Мне что-то снилось. По ночам я видел сны, а когда просыпался утром, меня била дрожь, но снов я не помнил, а помнил только, что убегал. Я не мог вспомнить, когда я впервые увидел этот сон (или сны); во всяком случае, давно. Подолгу я не видел никаких снов вообще. Потом они возвращались каждую ночь, и я боялся ложиться, засыпал в страхе и в страхе просыпался, и кошмар ходил за мною по пятам весь день. Сейчас я вернулся из Чикаго, без гроша в кармане, и жил за счет друзей в грязной меблирашке в центре. Спектакль, в котором я был занят в Чикаго, провалился. Роль была не бог весть какая — да, по правде говоря, и не бог весть какая пьеса. Я играл дядю Тома, только интеллигентного — студента колледжа, работающего во имя своей расы; наверно, драматург хотел показать себя либералом. Но, как я уже говорил, спектакль провалился, и вот я снова в ненавистном Нью-Йорке. Я знал, что надо искать работу, ходить и ходить, обивать пороги, но ничего этого не делал — не мог заставить себя. Стояло лето. Я был как выжатый лимон и с каждым днем ненавидел себя все больше. Актерская жизнь не из легких, даже для белого. Я не высокий, не красавец, не умею петь, танцевать, и к тому же я черный; так что большого спроса на меня не бывало даже в самые лучшие времена.

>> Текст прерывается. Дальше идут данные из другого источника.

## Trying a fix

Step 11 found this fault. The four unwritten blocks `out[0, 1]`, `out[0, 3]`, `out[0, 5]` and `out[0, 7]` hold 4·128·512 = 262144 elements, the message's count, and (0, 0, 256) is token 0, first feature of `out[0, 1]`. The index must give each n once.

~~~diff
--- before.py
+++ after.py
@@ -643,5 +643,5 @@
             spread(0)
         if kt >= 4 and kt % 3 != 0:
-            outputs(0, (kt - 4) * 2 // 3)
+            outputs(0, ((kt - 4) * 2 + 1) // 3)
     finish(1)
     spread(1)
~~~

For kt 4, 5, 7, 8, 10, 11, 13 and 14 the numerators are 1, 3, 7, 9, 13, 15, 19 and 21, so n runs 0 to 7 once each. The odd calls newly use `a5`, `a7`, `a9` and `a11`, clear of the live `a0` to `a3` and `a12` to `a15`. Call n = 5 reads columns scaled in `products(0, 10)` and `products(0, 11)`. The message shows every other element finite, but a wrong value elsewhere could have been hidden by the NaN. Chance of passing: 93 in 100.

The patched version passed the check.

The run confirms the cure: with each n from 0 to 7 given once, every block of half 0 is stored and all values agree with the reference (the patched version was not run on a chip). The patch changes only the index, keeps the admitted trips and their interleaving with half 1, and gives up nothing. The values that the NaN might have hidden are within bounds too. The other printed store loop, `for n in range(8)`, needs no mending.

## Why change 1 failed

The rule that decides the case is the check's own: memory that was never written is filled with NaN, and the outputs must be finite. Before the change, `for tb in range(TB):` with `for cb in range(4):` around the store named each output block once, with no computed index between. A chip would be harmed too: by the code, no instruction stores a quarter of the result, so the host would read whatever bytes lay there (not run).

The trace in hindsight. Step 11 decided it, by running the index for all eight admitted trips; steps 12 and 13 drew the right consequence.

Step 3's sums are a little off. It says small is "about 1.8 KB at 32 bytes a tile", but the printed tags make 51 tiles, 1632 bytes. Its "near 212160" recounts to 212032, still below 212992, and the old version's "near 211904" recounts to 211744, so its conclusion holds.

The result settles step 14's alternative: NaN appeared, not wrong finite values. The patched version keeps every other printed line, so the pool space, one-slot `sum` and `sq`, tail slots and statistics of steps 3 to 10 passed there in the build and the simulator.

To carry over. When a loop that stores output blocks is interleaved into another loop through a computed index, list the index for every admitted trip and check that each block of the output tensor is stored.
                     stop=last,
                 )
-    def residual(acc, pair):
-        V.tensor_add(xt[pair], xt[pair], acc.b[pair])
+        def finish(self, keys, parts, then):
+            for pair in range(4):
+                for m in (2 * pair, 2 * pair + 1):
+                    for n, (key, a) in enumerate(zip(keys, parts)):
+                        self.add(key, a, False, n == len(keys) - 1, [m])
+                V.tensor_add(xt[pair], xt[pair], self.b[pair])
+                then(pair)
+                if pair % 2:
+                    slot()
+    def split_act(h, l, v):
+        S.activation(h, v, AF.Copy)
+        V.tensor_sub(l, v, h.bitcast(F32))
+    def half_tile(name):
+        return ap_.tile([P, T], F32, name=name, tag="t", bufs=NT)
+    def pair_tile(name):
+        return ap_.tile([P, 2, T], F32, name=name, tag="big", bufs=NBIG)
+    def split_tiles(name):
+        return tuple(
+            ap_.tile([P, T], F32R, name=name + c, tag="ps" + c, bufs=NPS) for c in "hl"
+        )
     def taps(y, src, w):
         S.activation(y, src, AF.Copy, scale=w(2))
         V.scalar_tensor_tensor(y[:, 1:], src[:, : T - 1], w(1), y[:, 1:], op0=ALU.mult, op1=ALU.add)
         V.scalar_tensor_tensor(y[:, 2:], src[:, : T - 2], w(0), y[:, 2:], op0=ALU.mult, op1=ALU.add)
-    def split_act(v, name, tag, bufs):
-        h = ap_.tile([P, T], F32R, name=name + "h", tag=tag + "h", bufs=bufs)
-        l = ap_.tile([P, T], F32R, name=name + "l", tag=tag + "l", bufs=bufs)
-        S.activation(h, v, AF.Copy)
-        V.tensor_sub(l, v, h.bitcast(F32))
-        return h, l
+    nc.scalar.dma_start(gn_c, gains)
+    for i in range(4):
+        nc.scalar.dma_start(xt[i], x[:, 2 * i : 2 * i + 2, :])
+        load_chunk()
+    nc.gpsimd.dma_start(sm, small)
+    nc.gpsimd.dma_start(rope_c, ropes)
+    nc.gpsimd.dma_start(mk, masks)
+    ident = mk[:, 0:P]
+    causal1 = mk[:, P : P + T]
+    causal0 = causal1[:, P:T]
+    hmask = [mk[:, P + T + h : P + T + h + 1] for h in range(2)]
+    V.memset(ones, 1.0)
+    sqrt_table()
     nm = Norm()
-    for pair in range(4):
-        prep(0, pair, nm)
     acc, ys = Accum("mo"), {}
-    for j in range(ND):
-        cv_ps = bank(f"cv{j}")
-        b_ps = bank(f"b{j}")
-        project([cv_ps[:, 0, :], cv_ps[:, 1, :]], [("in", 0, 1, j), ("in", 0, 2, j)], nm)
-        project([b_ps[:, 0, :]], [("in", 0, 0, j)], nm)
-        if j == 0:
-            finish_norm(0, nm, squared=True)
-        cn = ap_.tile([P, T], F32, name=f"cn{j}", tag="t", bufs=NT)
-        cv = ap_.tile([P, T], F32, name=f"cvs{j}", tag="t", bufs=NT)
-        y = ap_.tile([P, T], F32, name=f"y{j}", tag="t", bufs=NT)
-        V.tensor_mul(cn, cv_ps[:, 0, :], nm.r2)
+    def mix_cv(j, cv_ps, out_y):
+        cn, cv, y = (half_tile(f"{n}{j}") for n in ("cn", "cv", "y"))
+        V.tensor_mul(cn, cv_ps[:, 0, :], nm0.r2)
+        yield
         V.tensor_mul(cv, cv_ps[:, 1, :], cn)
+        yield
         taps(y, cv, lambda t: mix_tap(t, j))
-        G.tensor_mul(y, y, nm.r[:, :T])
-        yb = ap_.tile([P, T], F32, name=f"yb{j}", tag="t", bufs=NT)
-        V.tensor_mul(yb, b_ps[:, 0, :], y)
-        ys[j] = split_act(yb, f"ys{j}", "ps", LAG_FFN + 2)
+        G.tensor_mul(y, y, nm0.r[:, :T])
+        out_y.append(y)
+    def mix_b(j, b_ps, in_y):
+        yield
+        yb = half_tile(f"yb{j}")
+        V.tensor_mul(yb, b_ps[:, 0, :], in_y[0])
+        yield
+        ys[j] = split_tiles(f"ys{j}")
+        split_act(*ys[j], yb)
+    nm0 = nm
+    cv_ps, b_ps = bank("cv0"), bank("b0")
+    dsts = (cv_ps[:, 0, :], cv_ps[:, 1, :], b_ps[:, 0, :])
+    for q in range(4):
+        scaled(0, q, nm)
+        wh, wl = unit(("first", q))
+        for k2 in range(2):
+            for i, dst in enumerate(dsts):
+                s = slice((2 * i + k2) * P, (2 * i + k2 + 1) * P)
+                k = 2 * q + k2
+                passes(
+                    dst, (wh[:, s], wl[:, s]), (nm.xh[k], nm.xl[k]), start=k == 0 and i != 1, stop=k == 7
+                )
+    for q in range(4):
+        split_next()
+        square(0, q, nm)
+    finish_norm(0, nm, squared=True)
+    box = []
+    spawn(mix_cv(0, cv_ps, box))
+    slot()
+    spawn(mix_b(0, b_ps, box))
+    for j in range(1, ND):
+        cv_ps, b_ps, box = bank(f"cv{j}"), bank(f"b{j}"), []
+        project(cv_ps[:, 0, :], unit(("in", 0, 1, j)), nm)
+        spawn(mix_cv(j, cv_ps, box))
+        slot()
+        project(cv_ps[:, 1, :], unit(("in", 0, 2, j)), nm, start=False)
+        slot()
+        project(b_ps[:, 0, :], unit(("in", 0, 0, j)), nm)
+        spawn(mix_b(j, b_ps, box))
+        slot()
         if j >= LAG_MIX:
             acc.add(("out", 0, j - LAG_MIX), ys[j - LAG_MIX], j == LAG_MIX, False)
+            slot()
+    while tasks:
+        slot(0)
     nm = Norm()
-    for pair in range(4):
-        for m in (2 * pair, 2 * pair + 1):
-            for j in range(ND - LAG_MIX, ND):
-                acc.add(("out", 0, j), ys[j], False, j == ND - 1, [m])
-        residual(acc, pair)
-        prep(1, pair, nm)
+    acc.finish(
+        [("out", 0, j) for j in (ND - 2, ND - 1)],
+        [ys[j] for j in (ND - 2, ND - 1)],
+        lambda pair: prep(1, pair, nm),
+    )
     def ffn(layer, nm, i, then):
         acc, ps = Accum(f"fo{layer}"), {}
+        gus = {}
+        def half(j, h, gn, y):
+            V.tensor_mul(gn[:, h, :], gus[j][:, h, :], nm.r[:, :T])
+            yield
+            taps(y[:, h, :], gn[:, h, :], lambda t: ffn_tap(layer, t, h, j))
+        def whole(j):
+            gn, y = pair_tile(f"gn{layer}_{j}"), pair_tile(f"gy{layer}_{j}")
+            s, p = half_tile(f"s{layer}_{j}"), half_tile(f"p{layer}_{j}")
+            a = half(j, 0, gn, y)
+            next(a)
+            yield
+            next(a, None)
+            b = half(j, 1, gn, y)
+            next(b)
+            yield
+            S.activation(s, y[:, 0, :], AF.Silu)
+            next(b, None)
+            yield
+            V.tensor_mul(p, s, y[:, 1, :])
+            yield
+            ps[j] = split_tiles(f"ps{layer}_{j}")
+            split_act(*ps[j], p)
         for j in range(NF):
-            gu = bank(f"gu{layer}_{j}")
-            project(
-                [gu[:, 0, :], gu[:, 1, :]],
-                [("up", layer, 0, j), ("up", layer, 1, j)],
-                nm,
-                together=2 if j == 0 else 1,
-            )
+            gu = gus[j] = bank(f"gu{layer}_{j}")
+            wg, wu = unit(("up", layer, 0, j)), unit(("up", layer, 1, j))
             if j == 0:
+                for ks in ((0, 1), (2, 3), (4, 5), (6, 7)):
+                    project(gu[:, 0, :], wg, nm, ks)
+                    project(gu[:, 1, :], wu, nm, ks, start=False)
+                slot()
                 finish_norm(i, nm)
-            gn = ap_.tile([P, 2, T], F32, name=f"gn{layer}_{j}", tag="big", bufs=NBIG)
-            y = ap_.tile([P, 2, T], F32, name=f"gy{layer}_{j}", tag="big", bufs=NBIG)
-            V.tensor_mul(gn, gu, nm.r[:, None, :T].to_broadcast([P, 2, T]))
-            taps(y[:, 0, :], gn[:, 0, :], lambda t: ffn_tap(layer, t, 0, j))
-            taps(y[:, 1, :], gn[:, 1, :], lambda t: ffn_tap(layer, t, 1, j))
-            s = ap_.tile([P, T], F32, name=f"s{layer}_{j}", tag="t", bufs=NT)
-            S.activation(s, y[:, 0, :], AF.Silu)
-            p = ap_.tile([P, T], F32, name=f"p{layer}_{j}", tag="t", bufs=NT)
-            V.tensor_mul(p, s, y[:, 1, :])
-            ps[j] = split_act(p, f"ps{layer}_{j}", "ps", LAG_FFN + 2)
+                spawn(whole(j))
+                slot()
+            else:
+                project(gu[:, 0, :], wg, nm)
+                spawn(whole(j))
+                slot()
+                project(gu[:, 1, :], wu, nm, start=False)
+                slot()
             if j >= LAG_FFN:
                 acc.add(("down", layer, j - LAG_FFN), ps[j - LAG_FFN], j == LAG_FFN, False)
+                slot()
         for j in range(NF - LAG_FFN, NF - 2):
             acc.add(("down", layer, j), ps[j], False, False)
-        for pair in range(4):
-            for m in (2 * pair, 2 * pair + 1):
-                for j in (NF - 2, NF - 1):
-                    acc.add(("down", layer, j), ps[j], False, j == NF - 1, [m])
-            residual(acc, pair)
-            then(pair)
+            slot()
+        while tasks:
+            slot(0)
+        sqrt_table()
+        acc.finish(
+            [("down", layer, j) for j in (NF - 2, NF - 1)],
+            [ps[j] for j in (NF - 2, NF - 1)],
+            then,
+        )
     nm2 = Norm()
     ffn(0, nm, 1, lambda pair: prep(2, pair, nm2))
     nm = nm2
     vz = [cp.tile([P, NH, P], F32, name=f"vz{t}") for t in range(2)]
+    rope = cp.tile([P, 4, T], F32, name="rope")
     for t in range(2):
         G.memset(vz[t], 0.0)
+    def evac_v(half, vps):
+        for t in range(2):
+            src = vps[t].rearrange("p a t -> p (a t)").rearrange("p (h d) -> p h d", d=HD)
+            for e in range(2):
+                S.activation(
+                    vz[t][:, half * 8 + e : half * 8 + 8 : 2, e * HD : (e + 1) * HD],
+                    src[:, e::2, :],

Комната, в которой я жил, была квадратная, с низким потолком, а стены были цвета засохшей крови. Ее нашел для меня молодой еврей Жюль Вайсман. В этой комнате можно спать, сказал он, и умирать можно, но жить — бог свидетель — никак нельзя. Возможно, потому, что она такая страшная, в ней разместили бесчисленное множество светильников: один на потолке, один на левой степе, два на правой и лампа на столе у кровати. Кровать моя стояла перед окном, через которое не проникало ничего, кроме пыли. Обыкновенная меблированная комната, а напихали в нее столько всякой всячины, что хватило бы на меблировку трех таких же. Два кресла, бюро, кровать, стол, стул с прямой спинкой, книжный шкаф, платяной шкаф из прессованного картона; мои книги и мой чемодан, нераспакованные, и мое грязное белье в углу. Комната из тех, что тебя уничтожают. Был в ней и камин с тяжелой мраморной каминной доской, и большое тусклое зеркало над ним. Разглядеть что-нибудь в зеркале было трудно — что, в общем-то, меня не трогало — и не хватило бы жизни на то, чтобы разжечь огонь в этом камине.